Recently, a friend commented that today’s military recruits sign up for the benefits or because they “graduate and don’t have other options.” I didn’t question him at the time, but his comment twisted and turned in the back of my brain, until I had to know if he was right.
Researching, I found the Reagan National Defense Survey, an annual study gauging American’s concerns about the military. The study indicated that public trust and confidence in the U.S. military fell from 70% approval in 2018 down to 45% in 2021. There was an uptick last year to 48%, but the reports indicate that the majority of Americans think negatively about the military. The cynicism is especially prevalent among younger Americans. People between 18 and 45 have an unfavorable view of the U.S. military, according to 2022 polling, which is particularly concerning considering that this age pool must be tapped for new military recruits.
In my middle-aged military spouse mind, I could chalk all these abysmal facts up to the gap in understanding. “The public just doesn’t get it,” I might say. “Those of us who lived military life know better!”
However, I also found studies indicating that the percentage of military-connected people who would recommend military service to others is dropping fast — from 75% in 2019 to 63% in 2021. Depressing facts like that contradict my perception of the military community as a dedicated group of patriotic public servants.
Have I been wrong? Is military service no longer a respectable or respected endeavor?

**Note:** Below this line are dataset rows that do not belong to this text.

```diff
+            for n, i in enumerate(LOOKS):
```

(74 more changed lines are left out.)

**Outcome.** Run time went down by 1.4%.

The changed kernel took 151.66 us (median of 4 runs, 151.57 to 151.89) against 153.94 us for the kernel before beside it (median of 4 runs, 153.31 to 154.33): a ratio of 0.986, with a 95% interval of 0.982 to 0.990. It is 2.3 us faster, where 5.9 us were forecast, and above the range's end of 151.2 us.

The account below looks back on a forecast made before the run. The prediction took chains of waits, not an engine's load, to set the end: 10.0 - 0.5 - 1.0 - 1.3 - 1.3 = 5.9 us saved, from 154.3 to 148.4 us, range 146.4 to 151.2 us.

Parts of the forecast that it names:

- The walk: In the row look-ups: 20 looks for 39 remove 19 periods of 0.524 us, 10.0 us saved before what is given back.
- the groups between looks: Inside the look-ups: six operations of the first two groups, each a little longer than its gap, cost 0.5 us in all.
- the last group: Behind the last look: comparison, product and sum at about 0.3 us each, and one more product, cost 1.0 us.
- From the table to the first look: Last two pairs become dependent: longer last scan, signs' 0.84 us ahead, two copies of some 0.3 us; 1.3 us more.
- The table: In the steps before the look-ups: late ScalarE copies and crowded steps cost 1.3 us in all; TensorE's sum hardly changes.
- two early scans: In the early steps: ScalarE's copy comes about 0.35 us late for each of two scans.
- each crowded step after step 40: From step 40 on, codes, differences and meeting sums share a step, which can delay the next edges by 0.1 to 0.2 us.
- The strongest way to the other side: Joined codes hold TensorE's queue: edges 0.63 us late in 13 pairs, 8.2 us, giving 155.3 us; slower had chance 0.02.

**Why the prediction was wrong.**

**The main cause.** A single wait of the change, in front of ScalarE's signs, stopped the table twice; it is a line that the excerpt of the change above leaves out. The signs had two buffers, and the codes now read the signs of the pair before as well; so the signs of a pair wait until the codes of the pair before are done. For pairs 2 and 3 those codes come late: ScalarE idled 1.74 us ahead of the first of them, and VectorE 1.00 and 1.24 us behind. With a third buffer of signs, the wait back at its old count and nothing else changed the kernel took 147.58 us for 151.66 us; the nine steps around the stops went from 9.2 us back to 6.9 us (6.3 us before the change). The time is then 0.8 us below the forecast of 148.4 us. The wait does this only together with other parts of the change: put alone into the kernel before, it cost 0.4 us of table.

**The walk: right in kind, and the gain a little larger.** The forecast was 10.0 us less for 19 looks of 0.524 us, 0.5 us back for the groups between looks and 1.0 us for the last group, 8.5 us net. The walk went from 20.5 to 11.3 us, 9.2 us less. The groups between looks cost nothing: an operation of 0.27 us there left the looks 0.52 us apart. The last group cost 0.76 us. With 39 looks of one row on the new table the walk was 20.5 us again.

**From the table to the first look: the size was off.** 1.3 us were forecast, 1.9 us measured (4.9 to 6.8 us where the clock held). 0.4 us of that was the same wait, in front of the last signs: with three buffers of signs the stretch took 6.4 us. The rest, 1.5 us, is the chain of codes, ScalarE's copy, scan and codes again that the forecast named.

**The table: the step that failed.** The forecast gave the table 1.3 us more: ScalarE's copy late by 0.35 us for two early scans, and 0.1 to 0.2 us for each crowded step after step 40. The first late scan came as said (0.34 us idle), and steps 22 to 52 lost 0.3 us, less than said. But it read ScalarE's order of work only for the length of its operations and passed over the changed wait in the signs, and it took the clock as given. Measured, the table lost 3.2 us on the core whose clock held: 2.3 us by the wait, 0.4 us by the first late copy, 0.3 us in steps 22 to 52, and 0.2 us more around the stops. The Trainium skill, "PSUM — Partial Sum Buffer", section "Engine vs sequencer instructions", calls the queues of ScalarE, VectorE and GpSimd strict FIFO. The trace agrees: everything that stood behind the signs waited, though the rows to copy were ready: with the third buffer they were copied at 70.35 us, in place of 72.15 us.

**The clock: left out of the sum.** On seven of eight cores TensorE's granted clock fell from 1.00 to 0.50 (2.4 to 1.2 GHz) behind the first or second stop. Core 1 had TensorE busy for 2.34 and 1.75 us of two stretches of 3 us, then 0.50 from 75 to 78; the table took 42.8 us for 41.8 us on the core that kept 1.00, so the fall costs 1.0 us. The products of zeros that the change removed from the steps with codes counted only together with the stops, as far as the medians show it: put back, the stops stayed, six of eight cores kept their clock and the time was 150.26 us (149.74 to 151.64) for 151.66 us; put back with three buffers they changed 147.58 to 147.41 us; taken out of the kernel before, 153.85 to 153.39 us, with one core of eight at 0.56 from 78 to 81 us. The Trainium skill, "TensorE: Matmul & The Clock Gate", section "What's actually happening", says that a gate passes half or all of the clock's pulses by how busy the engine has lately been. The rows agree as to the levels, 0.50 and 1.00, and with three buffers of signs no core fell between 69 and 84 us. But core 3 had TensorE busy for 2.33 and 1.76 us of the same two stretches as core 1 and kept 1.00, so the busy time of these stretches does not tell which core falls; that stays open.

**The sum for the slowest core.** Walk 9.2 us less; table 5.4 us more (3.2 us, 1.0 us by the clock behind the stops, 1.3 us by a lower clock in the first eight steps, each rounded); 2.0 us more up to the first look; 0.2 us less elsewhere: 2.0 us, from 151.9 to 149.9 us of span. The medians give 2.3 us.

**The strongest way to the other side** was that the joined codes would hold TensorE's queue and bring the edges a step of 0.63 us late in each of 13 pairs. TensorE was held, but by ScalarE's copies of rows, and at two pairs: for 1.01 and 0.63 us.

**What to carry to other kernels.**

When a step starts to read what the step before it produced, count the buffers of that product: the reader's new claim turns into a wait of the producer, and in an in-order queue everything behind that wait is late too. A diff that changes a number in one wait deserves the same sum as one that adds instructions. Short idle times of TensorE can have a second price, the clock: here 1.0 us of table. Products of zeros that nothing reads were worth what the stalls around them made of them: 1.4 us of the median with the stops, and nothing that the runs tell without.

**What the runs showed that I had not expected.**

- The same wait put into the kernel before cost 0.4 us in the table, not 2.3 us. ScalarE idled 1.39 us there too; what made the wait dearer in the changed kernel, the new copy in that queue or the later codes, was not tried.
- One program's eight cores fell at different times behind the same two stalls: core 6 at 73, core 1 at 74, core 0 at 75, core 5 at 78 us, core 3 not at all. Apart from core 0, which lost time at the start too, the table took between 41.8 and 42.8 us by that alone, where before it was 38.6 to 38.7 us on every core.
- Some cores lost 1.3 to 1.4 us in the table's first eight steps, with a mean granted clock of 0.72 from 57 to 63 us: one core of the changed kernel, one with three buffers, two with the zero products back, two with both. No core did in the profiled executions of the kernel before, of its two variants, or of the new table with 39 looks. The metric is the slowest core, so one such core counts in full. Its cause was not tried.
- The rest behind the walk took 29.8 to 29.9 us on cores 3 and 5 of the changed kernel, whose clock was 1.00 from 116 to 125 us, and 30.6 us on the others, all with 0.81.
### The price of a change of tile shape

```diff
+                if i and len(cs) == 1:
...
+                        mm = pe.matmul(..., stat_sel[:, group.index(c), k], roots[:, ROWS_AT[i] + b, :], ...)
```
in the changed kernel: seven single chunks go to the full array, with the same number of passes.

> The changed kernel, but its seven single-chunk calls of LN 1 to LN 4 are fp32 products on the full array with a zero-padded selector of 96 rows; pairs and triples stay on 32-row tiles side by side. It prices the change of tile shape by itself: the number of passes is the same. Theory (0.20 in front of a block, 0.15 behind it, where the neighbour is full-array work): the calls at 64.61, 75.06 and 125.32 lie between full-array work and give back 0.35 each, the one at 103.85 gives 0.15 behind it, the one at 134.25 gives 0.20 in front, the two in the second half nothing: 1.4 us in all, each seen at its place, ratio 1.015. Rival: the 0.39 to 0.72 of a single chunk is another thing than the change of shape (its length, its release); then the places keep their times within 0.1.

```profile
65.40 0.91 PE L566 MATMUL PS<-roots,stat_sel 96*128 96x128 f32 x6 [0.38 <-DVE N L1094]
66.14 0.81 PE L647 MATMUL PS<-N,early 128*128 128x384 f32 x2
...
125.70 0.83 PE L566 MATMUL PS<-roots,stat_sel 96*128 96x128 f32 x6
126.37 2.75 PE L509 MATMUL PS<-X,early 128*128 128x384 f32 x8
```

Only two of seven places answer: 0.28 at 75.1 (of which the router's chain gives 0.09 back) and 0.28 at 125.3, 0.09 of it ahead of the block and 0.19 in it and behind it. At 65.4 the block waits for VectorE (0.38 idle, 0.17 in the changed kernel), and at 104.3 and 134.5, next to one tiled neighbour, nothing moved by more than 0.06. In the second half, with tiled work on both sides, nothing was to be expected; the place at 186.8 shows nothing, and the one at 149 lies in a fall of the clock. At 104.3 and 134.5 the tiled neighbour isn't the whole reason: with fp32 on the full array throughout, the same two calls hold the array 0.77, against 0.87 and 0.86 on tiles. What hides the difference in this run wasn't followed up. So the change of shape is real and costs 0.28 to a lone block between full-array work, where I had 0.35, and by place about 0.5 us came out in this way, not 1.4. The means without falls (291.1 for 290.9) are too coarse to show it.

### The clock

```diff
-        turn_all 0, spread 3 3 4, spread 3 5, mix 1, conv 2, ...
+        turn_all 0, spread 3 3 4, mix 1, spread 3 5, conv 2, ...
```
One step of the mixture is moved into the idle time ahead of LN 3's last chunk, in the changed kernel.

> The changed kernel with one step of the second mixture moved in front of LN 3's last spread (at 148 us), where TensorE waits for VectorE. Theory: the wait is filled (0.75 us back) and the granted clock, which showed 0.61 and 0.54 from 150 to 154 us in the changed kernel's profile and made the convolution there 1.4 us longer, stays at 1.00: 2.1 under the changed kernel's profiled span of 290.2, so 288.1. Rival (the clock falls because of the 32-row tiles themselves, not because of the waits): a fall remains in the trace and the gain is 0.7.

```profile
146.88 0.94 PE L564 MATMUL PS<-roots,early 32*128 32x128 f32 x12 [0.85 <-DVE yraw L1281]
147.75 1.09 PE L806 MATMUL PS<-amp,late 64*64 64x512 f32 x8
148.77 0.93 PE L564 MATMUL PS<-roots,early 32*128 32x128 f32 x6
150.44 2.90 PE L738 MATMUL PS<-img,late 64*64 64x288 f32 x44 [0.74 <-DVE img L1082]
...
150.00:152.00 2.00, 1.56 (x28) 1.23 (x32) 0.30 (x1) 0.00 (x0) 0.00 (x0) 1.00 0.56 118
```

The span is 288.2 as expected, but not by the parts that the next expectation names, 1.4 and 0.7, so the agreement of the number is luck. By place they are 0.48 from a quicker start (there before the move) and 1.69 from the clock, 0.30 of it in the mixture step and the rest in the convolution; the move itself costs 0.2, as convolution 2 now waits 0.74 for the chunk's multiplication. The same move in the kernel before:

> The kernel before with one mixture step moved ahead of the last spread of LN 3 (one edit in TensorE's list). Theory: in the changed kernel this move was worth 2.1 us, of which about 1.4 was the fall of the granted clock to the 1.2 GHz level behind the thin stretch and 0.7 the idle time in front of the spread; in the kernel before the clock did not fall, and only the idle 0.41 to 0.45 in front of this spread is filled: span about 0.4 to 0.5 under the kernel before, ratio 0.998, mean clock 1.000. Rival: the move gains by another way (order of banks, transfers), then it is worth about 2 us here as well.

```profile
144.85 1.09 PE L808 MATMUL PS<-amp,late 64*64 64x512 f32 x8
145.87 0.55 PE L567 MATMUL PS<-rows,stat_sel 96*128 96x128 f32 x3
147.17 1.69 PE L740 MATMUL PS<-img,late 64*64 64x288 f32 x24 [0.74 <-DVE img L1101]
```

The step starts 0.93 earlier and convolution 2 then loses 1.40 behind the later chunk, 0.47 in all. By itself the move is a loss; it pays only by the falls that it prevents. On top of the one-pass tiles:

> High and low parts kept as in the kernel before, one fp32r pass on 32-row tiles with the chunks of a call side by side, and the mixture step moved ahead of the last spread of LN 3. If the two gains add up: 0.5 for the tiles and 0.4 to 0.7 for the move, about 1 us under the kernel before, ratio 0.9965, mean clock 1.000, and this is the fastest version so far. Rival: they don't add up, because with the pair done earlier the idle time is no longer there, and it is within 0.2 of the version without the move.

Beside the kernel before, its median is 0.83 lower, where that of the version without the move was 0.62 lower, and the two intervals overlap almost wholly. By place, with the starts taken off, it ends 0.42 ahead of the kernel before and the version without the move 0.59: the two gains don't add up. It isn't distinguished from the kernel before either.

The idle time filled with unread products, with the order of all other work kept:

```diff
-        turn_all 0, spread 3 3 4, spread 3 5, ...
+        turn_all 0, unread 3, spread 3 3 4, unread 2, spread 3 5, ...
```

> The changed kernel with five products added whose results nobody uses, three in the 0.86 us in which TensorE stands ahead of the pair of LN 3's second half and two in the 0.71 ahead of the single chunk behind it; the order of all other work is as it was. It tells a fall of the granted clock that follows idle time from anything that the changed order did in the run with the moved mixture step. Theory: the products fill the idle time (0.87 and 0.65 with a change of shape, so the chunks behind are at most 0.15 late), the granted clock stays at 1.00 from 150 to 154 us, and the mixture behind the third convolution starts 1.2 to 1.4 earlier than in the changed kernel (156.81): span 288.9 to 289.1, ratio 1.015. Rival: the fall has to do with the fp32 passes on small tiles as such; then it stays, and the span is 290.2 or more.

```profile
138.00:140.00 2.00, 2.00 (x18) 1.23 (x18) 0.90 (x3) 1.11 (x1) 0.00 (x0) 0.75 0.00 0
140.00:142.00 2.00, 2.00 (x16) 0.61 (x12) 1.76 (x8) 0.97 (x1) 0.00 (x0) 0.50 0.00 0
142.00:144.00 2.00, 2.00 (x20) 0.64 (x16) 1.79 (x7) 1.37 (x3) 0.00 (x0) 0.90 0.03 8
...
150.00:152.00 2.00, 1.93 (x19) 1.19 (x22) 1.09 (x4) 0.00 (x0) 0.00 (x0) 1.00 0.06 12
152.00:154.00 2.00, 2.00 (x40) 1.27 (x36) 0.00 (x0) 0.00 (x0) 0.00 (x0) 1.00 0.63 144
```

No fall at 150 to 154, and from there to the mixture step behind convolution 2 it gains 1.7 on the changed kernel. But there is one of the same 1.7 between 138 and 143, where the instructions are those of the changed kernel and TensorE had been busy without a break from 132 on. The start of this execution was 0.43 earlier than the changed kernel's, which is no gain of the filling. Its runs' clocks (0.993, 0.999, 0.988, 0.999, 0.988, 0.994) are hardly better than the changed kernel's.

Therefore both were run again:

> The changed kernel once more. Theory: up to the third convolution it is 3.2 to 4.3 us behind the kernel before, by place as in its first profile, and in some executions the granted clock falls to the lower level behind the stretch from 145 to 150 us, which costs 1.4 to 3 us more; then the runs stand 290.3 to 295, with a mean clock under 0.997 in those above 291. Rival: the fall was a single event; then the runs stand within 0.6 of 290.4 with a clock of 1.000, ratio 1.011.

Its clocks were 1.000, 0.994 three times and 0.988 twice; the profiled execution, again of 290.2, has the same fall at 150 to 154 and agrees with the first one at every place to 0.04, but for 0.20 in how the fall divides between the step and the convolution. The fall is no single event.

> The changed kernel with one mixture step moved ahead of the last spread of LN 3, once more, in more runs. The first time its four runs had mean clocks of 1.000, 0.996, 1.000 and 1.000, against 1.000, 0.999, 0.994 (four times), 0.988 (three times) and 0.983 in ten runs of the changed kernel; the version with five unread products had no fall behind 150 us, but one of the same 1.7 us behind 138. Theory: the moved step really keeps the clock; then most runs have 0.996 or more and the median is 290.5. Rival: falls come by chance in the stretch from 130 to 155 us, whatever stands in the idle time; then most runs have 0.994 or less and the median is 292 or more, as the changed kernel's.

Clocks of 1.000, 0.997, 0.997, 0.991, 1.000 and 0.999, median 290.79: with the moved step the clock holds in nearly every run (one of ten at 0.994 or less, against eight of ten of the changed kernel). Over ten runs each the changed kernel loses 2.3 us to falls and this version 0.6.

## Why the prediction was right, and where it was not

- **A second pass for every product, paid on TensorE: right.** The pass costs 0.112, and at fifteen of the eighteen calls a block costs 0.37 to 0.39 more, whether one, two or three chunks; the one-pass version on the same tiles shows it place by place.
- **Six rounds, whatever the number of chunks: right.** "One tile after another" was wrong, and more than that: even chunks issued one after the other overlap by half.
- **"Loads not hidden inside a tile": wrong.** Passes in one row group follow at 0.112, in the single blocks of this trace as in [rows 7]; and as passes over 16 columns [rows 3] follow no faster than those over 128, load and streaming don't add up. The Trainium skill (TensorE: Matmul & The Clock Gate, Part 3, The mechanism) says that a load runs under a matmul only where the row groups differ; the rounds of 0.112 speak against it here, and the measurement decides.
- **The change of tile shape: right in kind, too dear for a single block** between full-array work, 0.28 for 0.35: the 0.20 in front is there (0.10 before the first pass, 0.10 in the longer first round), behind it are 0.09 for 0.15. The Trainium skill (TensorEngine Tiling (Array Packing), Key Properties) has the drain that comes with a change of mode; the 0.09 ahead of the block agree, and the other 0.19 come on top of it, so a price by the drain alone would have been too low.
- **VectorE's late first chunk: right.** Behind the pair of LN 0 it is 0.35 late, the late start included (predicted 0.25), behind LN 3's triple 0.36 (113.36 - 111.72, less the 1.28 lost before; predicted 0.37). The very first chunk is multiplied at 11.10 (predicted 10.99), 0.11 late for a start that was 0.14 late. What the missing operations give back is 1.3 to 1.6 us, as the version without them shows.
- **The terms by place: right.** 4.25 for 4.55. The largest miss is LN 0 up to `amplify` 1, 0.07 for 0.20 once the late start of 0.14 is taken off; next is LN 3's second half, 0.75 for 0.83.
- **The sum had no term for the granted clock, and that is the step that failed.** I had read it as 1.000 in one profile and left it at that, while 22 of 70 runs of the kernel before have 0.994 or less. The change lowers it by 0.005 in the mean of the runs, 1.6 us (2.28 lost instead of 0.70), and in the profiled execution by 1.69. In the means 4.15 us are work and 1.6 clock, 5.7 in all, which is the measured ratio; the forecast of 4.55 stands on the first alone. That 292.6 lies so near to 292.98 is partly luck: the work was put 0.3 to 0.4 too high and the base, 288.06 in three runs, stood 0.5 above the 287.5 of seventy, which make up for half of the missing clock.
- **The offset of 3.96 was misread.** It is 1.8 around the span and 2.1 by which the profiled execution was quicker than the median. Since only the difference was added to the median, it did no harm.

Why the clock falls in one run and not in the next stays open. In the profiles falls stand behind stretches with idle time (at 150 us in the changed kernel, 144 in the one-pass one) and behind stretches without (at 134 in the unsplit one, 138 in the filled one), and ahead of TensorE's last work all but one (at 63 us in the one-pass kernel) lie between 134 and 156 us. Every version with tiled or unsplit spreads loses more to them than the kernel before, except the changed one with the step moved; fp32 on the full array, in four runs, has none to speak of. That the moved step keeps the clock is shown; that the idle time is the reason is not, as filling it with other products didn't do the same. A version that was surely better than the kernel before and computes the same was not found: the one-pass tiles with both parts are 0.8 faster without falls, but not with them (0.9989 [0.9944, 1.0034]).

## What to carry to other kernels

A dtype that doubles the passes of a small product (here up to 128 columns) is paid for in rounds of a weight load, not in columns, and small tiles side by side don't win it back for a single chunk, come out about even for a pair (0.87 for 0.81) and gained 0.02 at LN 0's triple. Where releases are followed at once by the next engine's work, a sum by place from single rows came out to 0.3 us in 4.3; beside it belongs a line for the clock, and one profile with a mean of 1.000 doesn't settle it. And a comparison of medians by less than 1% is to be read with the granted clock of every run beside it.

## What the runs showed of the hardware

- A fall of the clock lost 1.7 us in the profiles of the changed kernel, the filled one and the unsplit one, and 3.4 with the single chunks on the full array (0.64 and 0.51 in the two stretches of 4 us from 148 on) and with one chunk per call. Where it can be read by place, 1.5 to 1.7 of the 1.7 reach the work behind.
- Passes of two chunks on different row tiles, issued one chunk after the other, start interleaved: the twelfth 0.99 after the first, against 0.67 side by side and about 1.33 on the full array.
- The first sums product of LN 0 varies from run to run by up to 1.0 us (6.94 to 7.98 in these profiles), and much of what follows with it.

I found two studies that debunk the preconceived notion that the military is “a refuge for the unfortunate” who serve because they have no other options. Although the public perceives that military recruits are less-educated and less skilled people that sign up out of “desperation,” the truth is that most are from middle-class backgrounds and have cognitive skills advanced enough to handle the increased demands of America’s “information-dominant, expeditionary” military force. Forty-three percent of those who served cited patriotic or citizenship reasons, and 48% listed pay and benefits as the primary reason; but very few of those who served said their motivation was desperation.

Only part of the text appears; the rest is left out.